Protecting her hands with oven gloves, Claudia removed the item, filling the kitchen with even more of that evocative pastry scent. By the time she’d finished, the coffee was ready. She brought the mugs to the table and sat across from him. When she met his eye he was intrigued to see a flush cover her cheeks before she darted her gaze away.
‘How are you settling in?’ he asked.
‘Very well.’ She jumped back to her feet. ‘Biscuit?’
‘Sure.’
She returned with a ceramic tub and removed the lid. ‘I made these yesterday so they should still be fresh.’
He helped himself and took a bite. Immediately, his mouth filled with heaven. ‘These are amazing.’

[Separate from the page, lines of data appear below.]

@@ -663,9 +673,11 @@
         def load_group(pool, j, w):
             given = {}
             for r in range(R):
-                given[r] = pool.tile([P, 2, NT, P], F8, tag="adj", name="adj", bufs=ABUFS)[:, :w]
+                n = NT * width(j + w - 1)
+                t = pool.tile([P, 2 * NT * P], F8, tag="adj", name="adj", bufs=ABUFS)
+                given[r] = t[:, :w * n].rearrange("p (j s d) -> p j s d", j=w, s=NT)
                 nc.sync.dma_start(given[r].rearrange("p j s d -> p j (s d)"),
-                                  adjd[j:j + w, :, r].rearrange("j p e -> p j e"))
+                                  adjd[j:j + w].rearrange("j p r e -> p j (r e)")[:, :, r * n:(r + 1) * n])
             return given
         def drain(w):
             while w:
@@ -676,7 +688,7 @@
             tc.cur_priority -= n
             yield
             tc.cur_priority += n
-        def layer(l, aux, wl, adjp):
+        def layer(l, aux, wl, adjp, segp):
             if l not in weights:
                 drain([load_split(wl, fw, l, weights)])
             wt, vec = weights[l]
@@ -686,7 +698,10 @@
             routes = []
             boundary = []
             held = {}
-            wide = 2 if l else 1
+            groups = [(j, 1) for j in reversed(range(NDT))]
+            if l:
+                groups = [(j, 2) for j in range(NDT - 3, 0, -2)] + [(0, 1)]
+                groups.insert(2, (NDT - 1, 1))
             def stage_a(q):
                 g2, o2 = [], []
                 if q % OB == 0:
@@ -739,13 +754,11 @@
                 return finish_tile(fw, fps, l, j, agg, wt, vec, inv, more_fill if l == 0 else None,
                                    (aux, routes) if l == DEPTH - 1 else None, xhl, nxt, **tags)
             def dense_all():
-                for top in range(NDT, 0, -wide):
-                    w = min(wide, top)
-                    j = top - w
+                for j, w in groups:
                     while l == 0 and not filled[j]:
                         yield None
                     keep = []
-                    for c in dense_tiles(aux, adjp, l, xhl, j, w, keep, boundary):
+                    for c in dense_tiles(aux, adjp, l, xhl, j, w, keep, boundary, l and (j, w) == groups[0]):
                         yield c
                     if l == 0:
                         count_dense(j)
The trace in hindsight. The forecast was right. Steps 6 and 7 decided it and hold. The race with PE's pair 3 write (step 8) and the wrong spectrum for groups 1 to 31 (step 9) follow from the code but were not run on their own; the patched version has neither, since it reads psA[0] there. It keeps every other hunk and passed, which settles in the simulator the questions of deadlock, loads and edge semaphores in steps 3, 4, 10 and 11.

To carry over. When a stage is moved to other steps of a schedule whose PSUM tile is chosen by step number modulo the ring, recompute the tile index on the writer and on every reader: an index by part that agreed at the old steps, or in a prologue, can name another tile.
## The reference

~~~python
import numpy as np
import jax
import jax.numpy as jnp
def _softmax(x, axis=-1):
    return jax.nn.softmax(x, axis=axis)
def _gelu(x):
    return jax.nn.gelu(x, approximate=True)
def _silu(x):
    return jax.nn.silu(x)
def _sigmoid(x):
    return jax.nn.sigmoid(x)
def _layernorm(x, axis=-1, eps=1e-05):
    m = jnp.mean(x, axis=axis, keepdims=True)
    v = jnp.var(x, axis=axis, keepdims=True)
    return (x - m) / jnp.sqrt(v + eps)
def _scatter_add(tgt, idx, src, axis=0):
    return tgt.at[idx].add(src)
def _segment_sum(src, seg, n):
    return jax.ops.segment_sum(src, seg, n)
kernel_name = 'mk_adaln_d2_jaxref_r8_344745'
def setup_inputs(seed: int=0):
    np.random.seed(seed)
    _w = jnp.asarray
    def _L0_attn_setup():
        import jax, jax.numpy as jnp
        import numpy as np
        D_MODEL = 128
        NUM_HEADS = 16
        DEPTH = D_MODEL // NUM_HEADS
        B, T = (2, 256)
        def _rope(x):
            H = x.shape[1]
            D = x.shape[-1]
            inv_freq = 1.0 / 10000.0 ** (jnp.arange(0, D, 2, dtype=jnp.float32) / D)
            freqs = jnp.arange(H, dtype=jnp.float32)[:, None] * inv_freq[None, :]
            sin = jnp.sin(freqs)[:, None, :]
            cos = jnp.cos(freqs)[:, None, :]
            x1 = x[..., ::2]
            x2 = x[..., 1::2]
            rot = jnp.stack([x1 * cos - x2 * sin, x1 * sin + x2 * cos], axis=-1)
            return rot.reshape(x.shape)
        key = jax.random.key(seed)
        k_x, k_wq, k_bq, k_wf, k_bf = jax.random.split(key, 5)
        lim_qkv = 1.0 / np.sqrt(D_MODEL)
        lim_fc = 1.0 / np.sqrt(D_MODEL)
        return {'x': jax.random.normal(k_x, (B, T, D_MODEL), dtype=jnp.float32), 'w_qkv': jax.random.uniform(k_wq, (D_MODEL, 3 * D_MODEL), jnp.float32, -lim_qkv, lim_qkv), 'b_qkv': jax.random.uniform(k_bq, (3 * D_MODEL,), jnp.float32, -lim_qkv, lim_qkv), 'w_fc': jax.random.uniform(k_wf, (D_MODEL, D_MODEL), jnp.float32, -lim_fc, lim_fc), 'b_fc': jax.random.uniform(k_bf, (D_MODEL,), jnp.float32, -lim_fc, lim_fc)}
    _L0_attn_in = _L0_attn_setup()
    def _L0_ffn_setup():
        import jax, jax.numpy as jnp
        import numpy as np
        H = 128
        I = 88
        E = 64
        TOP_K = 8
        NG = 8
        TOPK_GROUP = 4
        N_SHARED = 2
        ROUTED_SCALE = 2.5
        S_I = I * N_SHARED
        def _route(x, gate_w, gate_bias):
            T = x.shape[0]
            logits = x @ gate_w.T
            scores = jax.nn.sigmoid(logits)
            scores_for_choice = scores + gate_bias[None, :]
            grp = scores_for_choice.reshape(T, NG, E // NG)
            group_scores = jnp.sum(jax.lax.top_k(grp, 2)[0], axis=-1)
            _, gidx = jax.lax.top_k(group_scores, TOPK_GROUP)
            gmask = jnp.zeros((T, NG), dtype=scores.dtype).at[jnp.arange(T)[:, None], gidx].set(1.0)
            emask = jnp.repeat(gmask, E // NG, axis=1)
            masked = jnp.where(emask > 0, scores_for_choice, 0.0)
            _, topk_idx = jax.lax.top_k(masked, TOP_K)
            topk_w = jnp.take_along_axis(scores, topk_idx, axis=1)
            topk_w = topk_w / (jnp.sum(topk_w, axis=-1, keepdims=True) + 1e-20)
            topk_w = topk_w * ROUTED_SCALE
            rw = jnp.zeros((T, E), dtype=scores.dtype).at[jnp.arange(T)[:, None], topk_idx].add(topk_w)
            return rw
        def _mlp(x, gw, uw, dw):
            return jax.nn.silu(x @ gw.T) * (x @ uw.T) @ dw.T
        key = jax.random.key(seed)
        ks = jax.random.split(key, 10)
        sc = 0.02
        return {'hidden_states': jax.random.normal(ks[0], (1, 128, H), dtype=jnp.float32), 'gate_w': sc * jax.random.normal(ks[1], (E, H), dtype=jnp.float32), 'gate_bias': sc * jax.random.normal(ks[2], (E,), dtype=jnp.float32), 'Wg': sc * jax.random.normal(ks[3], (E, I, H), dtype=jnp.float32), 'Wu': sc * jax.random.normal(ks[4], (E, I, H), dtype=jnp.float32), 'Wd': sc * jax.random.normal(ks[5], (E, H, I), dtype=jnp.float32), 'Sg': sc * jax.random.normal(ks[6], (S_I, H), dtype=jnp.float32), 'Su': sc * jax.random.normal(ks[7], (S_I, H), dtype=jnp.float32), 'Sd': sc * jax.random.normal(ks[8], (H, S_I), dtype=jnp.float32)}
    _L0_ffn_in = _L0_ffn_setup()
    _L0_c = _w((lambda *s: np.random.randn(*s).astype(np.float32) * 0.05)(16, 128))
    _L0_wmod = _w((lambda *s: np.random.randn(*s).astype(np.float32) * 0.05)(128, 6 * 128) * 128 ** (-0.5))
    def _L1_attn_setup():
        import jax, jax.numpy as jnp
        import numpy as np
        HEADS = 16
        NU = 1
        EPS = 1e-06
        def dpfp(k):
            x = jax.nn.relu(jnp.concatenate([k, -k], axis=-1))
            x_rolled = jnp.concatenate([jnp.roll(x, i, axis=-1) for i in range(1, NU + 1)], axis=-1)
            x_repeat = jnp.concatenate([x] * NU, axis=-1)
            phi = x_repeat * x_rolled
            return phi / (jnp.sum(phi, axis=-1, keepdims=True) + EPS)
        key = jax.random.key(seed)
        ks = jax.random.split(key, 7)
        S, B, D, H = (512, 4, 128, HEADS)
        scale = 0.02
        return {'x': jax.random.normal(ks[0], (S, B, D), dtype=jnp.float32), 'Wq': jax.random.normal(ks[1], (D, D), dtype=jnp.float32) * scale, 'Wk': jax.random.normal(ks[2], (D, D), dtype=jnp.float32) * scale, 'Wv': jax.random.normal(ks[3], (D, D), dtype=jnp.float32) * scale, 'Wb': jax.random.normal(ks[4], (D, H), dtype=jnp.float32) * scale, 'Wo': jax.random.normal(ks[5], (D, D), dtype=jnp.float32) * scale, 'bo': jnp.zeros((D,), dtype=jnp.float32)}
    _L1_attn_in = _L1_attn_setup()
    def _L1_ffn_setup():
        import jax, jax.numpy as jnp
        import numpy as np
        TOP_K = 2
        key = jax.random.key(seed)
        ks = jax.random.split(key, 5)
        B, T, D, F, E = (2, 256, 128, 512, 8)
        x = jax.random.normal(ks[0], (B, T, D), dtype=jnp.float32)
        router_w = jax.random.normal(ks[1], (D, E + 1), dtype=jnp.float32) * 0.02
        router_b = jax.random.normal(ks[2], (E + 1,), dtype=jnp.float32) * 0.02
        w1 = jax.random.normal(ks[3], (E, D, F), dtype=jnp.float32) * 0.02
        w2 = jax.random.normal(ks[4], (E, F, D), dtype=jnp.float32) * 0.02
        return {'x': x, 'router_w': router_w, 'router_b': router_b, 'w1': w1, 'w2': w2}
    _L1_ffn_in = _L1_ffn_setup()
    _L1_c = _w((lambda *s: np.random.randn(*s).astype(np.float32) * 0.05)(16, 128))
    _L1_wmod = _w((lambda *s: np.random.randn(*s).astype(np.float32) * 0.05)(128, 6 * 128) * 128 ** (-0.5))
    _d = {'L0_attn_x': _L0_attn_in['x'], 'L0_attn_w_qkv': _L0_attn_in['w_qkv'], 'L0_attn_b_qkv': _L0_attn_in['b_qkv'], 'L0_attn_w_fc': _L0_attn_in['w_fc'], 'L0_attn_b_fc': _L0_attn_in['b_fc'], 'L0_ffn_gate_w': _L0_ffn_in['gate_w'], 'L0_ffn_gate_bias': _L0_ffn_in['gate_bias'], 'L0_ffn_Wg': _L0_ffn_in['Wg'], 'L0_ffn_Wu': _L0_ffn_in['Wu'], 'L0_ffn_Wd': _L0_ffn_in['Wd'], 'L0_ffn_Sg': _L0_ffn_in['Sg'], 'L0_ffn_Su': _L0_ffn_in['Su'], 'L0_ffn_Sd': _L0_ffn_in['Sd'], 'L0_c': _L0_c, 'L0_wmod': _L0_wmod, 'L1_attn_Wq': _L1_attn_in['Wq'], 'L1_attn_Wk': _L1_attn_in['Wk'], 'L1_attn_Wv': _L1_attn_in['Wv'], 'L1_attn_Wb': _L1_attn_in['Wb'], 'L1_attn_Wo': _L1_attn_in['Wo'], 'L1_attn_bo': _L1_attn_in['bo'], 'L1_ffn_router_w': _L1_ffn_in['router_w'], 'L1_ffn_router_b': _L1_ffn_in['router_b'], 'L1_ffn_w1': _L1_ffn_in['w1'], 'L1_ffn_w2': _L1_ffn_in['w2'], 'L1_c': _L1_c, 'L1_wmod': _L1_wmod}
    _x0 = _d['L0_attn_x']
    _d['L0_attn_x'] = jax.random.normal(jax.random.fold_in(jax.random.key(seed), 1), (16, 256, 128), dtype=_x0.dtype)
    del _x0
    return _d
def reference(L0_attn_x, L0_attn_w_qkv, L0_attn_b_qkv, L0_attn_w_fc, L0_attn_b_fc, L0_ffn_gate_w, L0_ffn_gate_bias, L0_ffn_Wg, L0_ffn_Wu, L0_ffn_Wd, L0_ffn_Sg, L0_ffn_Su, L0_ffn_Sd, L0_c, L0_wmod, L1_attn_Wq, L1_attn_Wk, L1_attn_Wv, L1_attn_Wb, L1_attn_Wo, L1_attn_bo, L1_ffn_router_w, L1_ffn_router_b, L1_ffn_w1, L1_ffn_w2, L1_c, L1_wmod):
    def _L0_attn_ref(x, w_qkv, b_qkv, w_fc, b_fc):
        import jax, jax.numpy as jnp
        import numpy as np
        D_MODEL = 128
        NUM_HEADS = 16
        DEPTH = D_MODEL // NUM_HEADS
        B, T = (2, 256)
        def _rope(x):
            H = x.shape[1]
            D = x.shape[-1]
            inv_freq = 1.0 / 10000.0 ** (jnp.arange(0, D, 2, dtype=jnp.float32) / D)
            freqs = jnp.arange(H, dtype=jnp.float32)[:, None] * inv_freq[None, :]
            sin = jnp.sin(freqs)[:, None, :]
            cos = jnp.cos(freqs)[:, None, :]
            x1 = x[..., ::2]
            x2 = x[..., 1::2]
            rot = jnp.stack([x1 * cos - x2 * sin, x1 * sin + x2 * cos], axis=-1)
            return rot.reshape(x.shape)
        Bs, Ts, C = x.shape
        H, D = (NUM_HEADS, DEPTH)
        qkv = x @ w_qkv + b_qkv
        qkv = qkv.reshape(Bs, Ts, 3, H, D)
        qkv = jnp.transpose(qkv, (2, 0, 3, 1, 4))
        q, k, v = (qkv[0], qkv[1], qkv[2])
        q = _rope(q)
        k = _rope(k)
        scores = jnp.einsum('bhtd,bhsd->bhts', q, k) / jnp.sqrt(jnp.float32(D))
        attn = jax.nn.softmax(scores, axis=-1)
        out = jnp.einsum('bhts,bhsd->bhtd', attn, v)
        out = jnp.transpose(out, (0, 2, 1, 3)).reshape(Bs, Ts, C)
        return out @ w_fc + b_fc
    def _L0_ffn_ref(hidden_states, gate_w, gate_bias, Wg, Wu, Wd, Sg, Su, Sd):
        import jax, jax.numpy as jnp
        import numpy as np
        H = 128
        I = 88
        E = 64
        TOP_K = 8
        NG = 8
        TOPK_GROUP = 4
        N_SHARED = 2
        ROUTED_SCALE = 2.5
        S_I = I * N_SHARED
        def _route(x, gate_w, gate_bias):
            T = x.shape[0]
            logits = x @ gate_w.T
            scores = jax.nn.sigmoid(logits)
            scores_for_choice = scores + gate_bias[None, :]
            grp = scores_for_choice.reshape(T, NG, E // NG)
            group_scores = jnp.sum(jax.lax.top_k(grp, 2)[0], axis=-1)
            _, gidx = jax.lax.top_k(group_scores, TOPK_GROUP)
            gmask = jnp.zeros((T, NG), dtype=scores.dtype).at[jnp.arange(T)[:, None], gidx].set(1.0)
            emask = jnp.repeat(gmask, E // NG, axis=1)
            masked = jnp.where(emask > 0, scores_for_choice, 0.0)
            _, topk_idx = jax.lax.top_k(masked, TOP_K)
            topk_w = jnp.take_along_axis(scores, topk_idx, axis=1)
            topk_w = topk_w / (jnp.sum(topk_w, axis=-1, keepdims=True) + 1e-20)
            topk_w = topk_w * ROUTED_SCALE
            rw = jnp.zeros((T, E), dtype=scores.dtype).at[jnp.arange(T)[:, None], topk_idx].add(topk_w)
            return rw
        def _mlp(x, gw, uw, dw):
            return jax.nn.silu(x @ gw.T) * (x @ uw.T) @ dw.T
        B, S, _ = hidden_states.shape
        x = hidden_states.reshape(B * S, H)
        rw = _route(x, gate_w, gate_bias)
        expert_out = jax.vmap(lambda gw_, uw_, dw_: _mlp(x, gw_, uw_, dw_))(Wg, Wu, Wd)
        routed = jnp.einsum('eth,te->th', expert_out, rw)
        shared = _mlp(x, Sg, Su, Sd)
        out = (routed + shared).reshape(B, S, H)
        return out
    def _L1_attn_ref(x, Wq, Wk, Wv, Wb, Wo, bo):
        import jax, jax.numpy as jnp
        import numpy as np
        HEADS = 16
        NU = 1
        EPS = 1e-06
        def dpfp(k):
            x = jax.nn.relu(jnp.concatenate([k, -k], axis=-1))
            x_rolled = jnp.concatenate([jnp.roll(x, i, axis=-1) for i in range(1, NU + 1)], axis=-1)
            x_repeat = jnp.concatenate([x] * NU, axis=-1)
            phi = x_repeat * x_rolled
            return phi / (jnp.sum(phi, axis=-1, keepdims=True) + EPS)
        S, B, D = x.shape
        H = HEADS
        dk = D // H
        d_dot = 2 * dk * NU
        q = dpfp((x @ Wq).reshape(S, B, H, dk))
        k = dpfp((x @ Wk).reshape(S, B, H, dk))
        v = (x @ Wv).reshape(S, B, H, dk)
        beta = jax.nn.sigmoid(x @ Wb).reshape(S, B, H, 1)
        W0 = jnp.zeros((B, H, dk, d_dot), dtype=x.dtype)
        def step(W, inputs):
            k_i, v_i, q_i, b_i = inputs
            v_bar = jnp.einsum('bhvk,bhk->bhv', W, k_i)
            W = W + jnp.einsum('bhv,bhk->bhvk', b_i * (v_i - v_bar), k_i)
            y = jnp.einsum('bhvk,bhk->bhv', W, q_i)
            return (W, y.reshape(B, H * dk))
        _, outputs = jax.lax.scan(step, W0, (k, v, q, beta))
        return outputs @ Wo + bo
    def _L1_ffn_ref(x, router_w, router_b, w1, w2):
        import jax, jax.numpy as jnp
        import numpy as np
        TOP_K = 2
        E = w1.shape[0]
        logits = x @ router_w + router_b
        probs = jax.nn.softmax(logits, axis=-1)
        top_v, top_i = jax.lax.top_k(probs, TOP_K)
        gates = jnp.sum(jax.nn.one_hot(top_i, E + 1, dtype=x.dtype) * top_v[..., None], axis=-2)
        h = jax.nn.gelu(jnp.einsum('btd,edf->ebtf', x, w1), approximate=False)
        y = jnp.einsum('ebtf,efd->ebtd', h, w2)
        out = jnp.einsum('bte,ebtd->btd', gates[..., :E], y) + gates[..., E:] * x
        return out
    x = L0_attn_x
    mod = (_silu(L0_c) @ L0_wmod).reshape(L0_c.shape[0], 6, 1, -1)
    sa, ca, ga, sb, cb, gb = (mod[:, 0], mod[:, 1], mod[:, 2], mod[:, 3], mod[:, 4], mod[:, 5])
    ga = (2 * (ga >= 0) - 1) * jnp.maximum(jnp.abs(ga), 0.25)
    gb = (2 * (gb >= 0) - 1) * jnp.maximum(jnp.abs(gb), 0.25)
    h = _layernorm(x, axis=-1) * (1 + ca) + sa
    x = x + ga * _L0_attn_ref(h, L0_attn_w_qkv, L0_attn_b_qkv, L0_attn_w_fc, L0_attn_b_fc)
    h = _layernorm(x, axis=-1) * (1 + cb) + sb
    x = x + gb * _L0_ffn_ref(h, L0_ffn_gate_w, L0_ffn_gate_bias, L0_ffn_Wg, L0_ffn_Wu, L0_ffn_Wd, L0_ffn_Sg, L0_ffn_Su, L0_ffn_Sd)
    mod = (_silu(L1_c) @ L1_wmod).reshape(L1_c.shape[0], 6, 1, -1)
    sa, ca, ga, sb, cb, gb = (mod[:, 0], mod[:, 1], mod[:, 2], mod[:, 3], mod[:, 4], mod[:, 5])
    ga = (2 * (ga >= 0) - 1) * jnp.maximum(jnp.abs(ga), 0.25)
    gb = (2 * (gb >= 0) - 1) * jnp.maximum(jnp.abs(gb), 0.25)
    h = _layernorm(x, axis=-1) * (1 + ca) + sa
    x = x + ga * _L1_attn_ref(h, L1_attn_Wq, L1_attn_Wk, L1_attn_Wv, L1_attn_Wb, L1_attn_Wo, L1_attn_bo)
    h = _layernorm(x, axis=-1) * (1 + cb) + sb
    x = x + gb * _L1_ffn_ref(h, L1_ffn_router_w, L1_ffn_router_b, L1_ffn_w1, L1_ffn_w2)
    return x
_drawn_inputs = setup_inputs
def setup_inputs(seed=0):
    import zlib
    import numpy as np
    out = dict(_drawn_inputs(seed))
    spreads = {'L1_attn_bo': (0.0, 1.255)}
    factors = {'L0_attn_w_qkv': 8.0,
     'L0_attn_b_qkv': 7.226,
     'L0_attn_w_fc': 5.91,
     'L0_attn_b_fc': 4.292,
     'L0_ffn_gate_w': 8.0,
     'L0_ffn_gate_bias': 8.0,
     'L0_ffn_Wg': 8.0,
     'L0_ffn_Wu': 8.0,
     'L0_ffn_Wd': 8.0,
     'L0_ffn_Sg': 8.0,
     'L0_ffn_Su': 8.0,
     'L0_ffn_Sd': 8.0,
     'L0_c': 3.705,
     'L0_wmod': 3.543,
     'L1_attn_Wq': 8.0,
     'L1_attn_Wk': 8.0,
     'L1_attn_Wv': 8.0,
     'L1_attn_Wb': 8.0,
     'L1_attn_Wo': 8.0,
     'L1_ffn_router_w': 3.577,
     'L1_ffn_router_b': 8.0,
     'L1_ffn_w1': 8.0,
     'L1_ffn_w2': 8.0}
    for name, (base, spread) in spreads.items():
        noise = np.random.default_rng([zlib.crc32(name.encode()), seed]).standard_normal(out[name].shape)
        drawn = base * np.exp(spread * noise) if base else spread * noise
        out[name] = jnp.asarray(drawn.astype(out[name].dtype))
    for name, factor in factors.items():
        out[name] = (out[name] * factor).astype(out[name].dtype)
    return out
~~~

The same flush of pleasure as when he’d complimented the smell that had filled the kitchen covered her face again. ‘Thank you... Would you like some of the apricot tart when it’s cooled down? If you’re still here...’ More colour stained her face. ‘I’m sure you have things to be getting on with.’
‘Actually, I don’t.’ He took a sip of his coffee and eyed her openly. ‘I’m on a short vacation.’
‘Oh?’
‘My father died recently. I’m trying to sort his affairs and help my mother.’
Her next, ‘Oh,’ had a very different inflection. ‘I’m sorry. That’s awful. I didn’t know.’
Sure you didn’t, he thought cynically. He only died the day after your father legally stole this house for you.
‘He had a heart attack.’
She was an excellent actress for her large, soft brown eyes brimmed with sympathy. ‘I’m sorry,’ she repeated. ‘I can’t begin to imagine how you’re feeling.’
‘Like I’ve been shot in the heart. He was only sixty.’
‘That’s no age.’
‘No age at all. We assumed he had decades left.’ He gave a theatrical shake of his head. Claudia Buscetta might be an excellent actress but she had nothing on Ciro, who’d had a week to prepare for this moment and knew exactly how he was going to orchestrate things. ‘It’s the regrets that play on the mind. If I ever marry and have children—which I really hope to do if I ever fall in love—he won’t meet them. My children will grow up not knowing their grandfather. If I’d known the stress he was under...’ He gave another shake of his head.